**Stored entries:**
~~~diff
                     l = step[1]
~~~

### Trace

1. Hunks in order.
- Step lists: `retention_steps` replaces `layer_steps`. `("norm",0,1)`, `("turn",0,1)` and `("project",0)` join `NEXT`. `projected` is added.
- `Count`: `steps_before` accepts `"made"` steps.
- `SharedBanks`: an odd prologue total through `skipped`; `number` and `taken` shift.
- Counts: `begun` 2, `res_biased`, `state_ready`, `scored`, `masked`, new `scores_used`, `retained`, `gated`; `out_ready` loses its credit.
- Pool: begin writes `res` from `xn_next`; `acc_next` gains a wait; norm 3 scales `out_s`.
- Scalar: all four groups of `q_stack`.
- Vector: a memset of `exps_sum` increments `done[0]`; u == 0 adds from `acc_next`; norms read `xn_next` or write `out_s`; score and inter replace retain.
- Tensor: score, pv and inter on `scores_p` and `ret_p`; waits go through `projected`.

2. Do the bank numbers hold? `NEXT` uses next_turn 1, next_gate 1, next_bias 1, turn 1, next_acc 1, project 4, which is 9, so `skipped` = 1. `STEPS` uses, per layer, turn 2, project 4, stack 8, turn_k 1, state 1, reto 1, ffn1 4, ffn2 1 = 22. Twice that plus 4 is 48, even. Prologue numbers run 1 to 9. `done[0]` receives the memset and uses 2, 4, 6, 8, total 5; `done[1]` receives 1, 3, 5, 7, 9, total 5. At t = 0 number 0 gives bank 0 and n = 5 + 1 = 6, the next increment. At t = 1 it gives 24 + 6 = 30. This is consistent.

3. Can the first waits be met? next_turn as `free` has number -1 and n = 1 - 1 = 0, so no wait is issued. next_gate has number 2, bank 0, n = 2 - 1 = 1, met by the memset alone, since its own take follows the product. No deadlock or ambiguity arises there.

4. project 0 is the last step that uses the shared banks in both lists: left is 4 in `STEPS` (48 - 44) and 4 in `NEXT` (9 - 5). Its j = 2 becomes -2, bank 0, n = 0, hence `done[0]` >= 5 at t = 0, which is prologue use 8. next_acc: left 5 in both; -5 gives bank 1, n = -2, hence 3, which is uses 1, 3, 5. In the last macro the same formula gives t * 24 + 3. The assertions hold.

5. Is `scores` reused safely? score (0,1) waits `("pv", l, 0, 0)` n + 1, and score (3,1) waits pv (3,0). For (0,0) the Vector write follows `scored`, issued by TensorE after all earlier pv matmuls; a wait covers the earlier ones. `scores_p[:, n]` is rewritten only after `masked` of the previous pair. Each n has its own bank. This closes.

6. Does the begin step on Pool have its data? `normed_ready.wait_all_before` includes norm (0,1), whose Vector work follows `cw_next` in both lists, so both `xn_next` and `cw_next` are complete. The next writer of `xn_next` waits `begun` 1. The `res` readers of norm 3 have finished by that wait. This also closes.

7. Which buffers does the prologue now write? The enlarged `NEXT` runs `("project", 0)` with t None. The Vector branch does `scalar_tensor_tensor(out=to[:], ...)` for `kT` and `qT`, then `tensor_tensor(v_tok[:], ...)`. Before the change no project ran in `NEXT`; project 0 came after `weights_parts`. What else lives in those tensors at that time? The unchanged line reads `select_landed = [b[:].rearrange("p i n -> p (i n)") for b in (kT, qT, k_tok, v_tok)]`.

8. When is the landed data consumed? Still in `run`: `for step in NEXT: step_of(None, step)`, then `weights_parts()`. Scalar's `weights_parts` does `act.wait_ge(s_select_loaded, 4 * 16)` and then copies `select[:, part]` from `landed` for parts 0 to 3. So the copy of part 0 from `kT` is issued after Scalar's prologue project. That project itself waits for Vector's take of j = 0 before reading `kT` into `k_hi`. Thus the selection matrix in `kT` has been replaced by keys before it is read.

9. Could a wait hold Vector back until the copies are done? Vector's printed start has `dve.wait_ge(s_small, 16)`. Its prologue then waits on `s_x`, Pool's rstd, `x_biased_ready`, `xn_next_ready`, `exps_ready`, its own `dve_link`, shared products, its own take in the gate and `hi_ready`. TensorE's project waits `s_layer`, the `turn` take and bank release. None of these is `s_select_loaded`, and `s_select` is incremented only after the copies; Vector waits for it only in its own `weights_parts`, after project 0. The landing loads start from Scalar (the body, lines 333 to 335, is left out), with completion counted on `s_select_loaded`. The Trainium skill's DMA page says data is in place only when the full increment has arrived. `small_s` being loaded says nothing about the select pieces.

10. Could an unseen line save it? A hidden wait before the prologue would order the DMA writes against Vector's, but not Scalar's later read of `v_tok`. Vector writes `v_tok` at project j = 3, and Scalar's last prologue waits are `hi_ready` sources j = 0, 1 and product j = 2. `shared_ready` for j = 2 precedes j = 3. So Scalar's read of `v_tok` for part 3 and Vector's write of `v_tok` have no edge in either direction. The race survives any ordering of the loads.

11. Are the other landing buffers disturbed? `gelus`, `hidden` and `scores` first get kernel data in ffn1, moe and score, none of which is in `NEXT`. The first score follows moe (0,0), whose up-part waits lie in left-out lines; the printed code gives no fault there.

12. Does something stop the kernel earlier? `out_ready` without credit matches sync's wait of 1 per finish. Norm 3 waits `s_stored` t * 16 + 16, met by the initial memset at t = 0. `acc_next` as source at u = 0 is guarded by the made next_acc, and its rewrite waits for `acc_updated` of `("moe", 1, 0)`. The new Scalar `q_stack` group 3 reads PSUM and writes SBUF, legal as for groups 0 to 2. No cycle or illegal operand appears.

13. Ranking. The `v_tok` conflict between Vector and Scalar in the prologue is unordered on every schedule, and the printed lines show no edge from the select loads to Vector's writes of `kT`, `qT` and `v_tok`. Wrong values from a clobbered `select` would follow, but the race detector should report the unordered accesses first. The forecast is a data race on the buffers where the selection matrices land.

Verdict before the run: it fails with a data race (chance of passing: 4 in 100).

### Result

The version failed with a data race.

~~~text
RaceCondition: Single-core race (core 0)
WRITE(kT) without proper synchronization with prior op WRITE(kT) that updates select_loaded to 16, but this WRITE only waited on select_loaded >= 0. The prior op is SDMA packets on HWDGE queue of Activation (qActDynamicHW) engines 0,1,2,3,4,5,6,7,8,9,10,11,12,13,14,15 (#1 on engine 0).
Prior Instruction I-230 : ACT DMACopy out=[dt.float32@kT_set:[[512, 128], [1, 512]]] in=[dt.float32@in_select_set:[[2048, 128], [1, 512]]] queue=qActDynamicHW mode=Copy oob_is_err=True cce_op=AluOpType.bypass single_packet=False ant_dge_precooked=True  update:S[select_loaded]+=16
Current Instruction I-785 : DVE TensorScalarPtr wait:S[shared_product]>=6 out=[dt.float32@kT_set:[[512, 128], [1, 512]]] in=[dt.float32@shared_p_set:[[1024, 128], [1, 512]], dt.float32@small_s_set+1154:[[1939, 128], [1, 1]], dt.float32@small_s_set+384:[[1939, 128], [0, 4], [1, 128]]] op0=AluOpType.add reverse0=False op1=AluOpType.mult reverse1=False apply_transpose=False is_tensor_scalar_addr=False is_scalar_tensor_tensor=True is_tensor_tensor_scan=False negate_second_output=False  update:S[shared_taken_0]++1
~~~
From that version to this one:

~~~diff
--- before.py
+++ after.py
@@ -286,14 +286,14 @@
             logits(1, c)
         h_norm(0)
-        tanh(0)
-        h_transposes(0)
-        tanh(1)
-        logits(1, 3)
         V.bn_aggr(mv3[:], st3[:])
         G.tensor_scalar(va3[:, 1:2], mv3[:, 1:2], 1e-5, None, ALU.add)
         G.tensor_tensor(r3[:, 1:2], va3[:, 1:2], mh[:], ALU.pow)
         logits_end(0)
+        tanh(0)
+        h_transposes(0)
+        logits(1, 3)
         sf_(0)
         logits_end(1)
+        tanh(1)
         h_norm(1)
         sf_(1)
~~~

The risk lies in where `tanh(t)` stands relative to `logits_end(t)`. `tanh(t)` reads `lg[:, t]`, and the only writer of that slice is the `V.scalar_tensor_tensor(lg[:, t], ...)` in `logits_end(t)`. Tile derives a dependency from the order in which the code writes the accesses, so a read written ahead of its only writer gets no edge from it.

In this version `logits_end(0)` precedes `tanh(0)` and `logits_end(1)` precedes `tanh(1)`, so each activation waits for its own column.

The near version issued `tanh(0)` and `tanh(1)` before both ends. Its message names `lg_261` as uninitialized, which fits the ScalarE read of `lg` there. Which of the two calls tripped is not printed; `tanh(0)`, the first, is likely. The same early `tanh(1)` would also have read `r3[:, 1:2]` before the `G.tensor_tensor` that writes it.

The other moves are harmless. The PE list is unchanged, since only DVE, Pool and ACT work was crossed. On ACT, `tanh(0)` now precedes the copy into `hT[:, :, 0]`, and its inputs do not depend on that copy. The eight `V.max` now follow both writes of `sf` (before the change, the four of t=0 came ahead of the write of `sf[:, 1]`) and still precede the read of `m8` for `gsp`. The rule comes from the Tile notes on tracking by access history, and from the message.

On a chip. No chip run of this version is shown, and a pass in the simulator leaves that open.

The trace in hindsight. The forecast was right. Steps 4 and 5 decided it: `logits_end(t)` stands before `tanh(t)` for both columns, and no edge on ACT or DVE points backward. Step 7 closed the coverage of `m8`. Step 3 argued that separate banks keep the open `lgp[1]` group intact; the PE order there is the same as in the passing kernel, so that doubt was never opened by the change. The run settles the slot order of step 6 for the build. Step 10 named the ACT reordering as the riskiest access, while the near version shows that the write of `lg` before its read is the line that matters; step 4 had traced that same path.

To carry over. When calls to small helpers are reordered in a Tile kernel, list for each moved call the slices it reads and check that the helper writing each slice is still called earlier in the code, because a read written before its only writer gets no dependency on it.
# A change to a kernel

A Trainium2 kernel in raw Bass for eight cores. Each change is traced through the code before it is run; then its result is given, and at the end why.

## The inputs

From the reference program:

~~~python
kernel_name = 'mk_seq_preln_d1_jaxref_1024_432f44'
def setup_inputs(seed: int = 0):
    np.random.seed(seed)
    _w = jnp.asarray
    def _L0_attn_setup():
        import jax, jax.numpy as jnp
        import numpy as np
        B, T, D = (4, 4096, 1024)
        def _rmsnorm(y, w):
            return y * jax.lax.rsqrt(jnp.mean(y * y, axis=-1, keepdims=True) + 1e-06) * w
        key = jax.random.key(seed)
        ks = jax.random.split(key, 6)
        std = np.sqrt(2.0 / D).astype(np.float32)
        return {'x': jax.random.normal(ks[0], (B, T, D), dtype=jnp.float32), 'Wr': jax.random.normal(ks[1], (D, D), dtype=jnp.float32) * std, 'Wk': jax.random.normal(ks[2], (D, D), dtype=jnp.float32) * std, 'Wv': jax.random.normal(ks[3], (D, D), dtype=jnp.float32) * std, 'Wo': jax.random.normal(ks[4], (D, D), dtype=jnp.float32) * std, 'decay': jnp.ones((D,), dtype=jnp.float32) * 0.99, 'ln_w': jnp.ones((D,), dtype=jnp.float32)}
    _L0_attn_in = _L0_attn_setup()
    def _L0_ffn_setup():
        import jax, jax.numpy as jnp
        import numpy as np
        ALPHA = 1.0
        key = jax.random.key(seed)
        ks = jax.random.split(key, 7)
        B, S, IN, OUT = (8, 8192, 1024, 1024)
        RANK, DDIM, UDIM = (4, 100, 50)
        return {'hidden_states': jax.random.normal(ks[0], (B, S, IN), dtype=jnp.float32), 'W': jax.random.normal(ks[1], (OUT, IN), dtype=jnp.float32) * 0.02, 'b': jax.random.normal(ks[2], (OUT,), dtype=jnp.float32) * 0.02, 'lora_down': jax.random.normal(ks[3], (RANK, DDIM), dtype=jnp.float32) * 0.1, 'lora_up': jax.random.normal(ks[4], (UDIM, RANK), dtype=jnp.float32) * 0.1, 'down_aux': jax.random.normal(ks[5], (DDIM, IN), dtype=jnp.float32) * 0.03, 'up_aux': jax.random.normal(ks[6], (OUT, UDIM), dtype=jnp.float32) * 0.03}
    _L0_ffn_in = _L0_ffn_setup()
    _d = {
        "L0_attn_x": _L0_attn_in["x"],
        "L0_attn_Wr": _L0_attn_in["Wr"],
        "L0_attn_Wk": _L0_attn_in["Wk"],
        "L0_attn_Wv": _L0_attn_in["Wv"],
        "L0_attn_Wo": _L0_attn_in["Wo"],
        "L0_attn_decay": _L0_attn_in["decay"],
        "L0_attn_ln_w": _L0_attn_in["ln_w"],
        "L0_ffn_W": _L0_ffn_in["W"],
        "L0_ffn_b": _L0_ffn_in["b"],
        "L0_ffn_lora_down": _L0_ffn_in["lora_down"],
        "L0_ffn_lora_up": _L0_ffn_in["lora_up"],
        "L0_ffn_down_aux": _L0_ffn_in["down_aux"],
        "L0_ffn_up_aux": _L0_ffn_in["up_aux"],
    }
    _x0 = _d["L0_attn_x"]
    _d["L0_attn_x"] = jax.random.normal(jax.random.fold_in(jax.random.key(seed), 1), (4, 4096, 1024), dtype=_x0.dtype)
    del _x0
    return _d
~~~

**Prompt:**
Reproduce only this range: the first line of the data above through the line with "- Vector: a", both included, exactly as written.

**Task solution:**
~~~diff
                     l = step[1]
~~~

### Trace

1. Hunks in order.
- Step lists: `retention_steps` replaces `layer_steps`. `("norm",0,1)`, `("turn",0,1)` and `("project",0)` join `NEXT`. `projected` is added.
- `Count`: `steps_before` accepts `"made"` steps.
- `SharedBanks`: an odd prologue total through `skipped`; `number` and `taken` shift.
- Counts: `begun` 2, `res_biased`, `state_ready`, `scored`, `masked`, new `scores_used`, `retained`, `gated`; `out_ready` loses its credit.
- Pool: begin writes `res` from `xn_next`; `acc_next` gains a wait; norm 3 scales `out_s`.
- Scalar: all four groups of `q_stack`.
- Vector: a memset of `exps_sum` increments `done[0]`; u == 0 adds from `acc_next`; norms read `xn_next` or write `out_s`; score and inter replace retain.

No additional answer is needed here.